FlashSLAM: Accelerated RGB-D SLAM for Real-Time 3D Scene Reconstruction with Gaussian Splatting
Phu Pham, Damon Conover, Aniket Bera
TL;DR
FlashSLAM tackles real-time RGB-D SLAM by marrying 3D Gaussian Splatting with a fast vision-based camera-tracking pipeline. By leveraging pretrained feature matching (LightGlue + SuperPoint) and point-cloud registration, it achieves under 80 ms tracking and robust performance in sparse-view and large-motion scenarios, while mitigating consumer-depth noise with a depth-truncation strategy. The mapping framework dynamically adds Gaussians and uses ICP-based alignment with a photometric/depth loss $L = \lambda L_{color} + (1-\lambda) L_{depth}$ to produce high-fidelity reconstructions, complemented by keyframe selection and color refinement via priority sampling. Extensive experiments on Replica, TUM-RGBD, ScanNet, and self-captured data show state-of-the-art accuracy and efficiency, including high-quality novel view synthesis, making FlashSLAM a practical, high-performance SLAM solution for consumer devices.
Abstract
We present FlashSLAM, a novel SLAM approach that leverages 3D Gaussian Splatting for efficient and robust 3D scene reconstruction. Existing 3DGS-based SLAM methods often fall short in sparse view settings and during large camera movements due to their reliance on gradient descent-based optimization, which is both slow and inaccurate.

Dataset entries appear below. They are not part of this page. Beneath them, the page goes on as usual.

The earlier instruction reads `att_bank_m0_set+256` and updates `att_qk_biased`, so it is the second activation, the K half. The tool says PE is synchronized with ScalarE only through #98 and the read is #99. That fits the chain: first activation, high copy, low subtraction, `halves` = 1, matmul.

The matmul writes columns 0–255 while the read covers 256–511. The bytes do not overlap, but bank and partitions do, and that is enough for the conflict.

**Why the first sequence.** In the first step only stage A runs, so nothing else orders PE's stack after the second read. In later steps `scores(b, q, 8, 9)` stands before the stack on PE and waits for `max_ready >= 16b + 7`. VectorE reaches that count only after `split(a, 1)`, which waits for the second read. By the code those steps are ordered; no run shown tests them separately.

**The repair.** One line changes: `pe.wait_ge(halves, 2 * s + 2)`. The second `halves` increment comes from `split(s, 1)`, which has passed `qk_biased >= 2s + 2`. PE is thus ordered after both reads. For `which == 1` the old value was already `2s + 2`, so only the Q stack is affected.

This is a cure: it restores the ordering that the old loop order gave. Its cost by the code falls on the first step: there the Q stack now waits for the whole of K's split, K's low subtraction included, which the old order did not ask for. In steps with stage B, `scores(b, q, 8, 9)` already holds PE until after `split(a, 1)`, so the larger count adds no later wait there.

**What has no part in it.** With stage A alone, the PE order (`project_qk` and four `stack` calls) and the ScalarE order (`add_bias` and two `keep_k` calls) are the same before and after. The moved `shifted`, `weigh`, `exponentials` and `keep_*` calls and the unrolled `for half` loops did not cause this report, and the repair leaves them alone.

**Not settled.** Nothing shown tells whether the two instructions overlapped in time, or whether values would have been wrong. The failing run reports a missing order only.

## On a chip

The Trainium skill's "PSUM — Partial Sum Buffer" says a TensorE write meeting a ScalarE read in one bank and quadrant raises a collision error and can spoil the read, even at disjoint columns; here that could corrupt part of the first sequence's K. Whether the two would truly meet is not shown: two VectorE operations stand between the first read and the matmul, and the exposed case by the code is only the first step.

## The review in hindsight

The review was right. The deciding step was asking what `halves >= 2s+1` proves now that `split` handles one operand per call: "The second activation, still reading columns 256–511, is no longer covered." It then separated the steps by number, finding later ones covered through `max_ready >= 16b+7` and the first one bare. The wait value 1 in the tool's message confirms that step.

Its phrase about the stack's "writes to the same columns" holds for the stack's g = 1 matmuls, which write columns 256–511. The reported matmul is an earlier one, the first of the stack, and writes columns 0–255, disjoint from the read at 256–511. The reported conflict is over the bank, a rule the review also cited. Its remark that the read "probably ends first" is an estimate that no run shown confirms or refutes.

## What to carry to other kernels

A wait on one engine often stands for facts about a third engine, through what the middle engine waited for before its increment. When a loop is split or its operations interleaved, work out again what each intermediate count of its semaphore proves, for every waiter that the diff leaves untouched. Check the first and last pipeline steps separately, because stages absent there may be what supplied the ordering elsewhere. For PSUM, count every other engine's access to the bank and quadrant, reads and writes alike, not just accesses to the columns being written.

FlashSLAM addresses these limitations by combining 3DGS with a fast vision-based camera tracking technique, utilizing a pretrained feature matching model and point cloud registration for precise pose estimation in under 80 ms - a 90% reduction in tracking time compared to SplaTAM - without costly iterative rendering. In sparse settings, our method achieves up to a 92% improvement in average tracking accuracy over previous methods. Additionally, it accounts for noise in depth sensors, enhancing robustness when using unspecialized devices such as smartphones. Extensive experiments show that FlashSLAM performs reliably across both sparse and dense settings, in synthetic and real-world environments. Evaluations on benchmark datasets highlight its superior accuracy and efficiency, establishing FlashSLAM as a versatile and high-performance solution for SLAM, advancing the state-of-the-art in 3D reconstruction across diverse applications.